Research & Data

$5,000 Median: Los Angeles Demolition Permits — June 2026

Jun 12, 2026

A teardown is one of the loudest signals a parcel can send, and yet in Los Angeles it barely registers in dollars. Across the 30 days from May 11 to June 9, 2026, the city's single- and two-family demolition category carried a median permit valuation of just $5,000 — pocket change next to the work that follows it. The volume tells a different story: 106 demolition filings, each one a property about to change shape, owner, or both.

That gap between a small declared value and a large downstream consequence is what this report is about. These figures are drawn from our sealed daily permit snapshots for Los Angeles. The scope is narrow and deliberate: residential building permits (single-family and small multi-family); commercial and sub-trade permits are excluded at ingest. This is not a count of all construction permits issued in each city.

What Counts as a Demolition Permit Here

In the Los Angeles permit feed, this category appears under the raw source label "Bldg-Demolition / 1 or 2 Family Dwelling." It governs the full or partial tearing down of a detached house or a small two-unit dwelling, and the city requires it before any structure comes off a residential lot.

The job behind one of these permits is rarely the demolition itself — it is what the parcel is being cleared for. An owner files to remove an aging bungalow before a ground-up rebuild. A developer levels a tired duplex to make room for a denser project. A fire- or flood-damaged home is taken down to the slab. The teardown is the first administrative step in a chain that usually ends in new construction.

Demolition is a leading indicator: the permit values are tiny, but each one flags a parcel headed for a much larger transaction.

That is why the dollar figure understates the importance of the filing. A demolition permit is priced to cover the scope of removal — hauling, capping utilities, dust control — not the value of whatever replaces the structure. Read it as a flare, not as an invoice.

The process in Los Angeles also pulls in inspections, utility disconnects, and sometimes asbestos or lead clearances before the structure can come down. Those steps are why even a small house generates a paper trail, and why the demolition record is reliable as a signal even when the declared valuation is modest. A homeowner clearing a derelict garage and a developer leveling a duplex both leave the same kind of mark in the data, distinguished mostly by what comes next on the parcel.

Key Findings

  • Los Angeles recorded 106 residential demolition permits in the May 11 – June 9, 2026 window, according to our sealed permit snapshots.

  • The median demolition permit valuation was $5,000, per Los Angeles Department of Building and Safety via data.lacity.org (Socrata).

  • Demolition filings totaled $0.7M in declared value, the smallest pool among the major residential categories we track.

  • The metro median across all residential permits was $7,000, so even the typical demolition sits below the citywide middle.

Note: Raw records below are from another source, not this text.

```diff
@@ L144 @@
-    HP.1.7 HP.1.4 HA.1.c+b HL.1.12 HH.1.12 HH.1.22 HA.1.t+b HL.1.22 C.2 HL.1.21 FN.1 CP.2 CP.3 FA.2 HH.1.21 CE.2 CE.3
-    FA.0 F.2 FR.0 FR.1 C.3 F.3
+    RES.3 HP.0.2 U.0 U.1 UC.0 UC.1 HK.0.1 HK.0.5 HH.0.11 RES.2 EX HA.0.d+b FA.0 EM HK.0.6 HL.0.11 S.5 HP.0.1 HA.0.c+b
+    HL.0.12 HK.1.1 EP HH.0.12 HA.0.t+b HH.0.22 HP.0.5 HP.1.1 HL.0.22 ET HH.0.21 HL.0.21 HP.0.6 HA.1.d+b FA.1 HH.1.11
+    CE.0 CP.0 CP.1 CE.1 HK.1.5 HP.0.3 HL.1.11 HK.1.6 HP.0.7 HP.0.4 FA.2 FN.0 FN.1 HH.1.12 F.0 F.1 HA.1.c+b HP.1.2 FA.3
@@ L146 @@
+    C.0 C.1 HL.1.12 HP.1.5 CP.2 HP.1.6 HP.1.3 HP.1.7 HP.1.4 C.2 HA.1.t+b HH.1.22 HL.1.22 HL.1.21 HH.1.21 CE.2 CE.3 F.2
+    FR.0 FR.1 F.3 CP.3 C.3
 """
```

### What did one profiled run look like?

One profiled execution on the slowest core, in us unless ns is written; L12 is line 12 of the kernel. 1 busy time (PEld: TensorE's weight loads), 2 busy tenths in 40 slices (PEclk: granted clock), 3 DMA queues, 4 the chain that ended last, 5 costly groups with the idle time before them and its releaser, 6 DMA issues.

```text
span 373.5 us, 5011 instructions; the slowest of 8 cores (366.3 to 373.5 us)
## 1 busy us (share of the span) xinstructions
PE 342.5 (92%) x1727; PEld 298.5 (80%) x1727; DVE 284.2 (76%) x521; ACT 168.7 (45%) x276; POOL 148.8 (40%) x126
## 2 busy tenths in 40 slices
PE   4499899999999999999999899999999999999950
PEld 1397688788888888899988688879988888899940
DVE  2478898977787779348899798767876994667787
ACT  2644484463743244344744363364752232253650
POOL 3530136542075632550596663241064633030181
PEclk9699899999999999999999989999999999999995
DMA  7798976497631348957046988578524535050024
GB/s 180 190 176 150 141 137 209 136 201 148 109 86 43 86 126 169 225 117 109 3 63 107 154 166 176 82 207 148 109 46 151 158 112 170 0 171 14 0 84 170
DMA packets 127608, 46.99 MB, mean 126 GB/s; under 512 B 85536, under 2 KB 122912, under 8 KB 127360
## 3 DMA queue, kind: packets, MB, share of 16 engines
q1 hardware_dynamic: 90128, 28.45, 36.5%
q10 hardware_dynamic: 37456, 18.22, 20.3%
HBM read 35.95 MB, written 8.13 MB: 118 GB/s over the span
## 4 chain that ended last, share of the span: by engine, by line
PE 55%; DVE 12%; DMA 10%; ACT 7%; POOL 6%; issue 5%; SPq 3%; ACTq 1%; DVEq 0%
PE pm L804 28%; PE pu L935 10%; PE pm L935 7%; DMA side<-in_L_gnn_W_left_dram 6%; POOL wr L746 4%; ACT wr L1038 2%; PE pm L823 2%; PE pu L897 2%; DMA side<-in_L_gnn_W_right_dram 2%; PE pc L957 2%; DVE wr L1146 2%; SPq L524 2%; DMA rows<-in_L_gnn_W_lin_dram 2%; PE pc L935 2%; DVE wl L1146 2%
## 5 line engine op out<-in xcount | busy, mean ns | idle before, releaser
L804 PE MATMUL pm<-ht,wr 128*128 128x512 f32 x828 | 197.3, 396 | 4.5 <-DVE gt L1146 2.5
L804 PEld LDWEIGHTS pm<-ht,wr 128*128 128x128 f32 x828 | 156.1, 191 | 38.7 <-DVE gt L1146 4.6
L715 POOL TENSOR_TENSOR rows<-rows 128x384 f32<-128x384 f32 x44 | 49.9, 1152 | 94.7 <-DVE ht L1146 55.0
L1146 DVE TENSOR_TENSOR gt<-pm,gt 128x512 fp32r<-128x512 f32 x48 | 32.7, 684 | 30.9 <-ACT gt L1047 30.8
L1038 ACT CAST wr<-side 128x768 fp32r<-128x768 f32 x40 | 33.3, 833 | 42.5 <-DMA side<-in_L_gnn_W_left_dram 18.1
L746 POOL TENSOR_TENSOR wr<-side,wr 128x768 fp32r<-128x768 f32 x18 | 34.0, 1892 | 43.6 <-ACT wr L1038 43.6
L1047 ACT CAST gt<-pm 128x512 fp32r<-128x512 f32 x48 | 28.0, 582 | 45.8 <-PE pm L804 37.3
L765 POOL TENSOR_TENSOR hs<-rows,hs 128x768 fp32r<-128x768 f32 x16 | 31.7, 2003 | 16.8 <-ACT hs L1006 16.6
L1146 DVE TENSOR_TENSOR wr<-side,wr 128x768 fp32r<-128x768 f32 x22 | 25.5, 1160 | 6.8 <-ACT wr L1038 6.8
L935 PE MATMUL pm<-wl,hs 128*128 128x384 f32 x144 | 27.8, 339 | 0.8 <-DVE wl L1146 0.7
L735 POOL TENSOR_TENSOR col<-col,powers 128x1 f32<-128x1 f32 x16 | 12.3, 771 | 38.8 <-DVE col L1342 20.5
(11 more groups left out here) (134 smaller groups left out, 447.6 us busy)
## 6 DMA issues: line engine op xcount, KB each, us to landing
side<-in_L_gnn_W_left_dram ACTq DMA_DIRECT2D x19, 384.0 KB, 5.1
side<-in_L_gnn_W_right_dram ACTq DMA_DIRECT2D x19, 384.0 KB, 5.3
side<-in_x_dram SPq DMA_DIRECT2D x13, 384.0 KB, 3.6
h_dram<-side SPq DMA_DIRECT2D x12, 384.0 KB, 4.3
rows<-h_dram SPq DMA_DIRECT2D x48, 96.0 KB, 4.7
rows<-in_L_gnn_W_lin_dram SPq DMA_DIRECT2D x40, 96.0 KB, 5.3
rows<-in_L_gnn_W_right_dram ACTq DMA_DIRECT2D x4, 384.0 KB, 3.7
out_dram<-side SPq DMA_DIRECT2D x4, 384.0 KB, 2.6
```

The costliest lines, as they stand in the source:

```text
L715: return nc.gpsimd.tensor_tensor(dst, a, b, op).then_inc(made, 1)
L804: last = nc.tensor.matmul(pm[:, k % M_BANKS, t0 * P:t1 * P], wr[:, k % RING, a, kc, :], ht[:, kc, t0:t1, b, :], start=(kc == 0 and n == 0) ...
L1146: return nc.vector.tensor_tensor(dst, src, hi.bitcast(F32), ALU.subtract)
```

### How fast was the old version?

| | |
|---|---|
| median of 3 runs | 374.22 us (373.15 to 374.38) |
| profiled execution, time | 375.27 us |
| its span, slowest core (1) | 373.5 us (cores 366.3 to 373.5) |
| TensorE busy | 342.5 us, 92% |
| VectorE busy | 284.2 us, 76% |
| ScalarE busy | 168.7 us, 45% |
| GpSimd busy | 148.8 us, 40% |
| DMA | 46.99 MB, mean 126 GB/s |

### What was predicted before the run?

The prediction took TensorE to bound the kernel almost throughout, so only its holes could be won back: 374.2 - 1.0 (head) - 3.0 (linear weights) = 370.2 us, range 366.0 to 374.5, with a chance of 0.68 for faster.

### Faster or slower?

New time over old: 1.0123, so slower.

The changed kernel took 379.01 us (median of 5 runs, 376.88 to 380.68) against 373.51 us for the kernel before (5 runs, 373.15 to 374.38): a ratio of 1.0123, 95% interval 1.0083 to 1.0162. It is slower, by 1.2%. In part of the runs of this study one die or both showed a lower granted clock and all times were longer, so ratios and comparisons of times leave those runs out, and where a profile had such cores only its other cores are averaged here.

  • New Construction, the natural sequel to a teardown, posted a $180,000 median over the same window — a vivid contrast to demolition's $5,000.

Demolition Permits in Los Angeles, May 11 – June 9, 2026

The headline numbers for the category sit well below the metro as a whole. Demolition is a low-dollar, moderate-volume slice: many parcels cleared, little money declared, because the cost lives in the project that follows.

MetricDemolition (1 or 2 Family)
Permits106
Total declared valuation$0.7M
Median valuation$5,000
Reporting windowMay 11 – June 9, 2026
SourceBldg-Demolition / 1 or 2 Family Dwelling

Set that median against the metro distribution and the teardown tier comes into focus. The table below places demolition's typical value inside the citywide spread of residential permit values.

Value reference pointValuation
Metro lower quartile$2,500
Demolition median$5,000
Metro median (all residential)$7,000
Metro upper quartile$35,000
Metro maximum permit$4,000,000

Citywide, residential permits ran a lower quartile of $2,500 and an upper quartile of $35,000, with a median of $7,000 and a single peak filing of $4,000,000. Demolition's $5,000 typical value lands between the lower quartile and the citywide median — cheap to file, but not the very cheapest work in the market.

A $5,000 median demolition permit sits between the metro lower quartile of $2,500 and the metro median of $7,000.

The point of the distribution is what it implies about who is filing. A flat band of small valuations means routine teardowns handled by demolition contractors and small builders, not a handful of headline megaprojects. The money is elsewhere; the demolition line is the doorway.

How Demolition Fits the Los Angeles Mix

Demolition is a minor line by both count and dollars, but its position in the category mix is the whole story. The categories below it on the value scale are clean-up and prep; the ones above it are the build. A teardown is the hinge between the two.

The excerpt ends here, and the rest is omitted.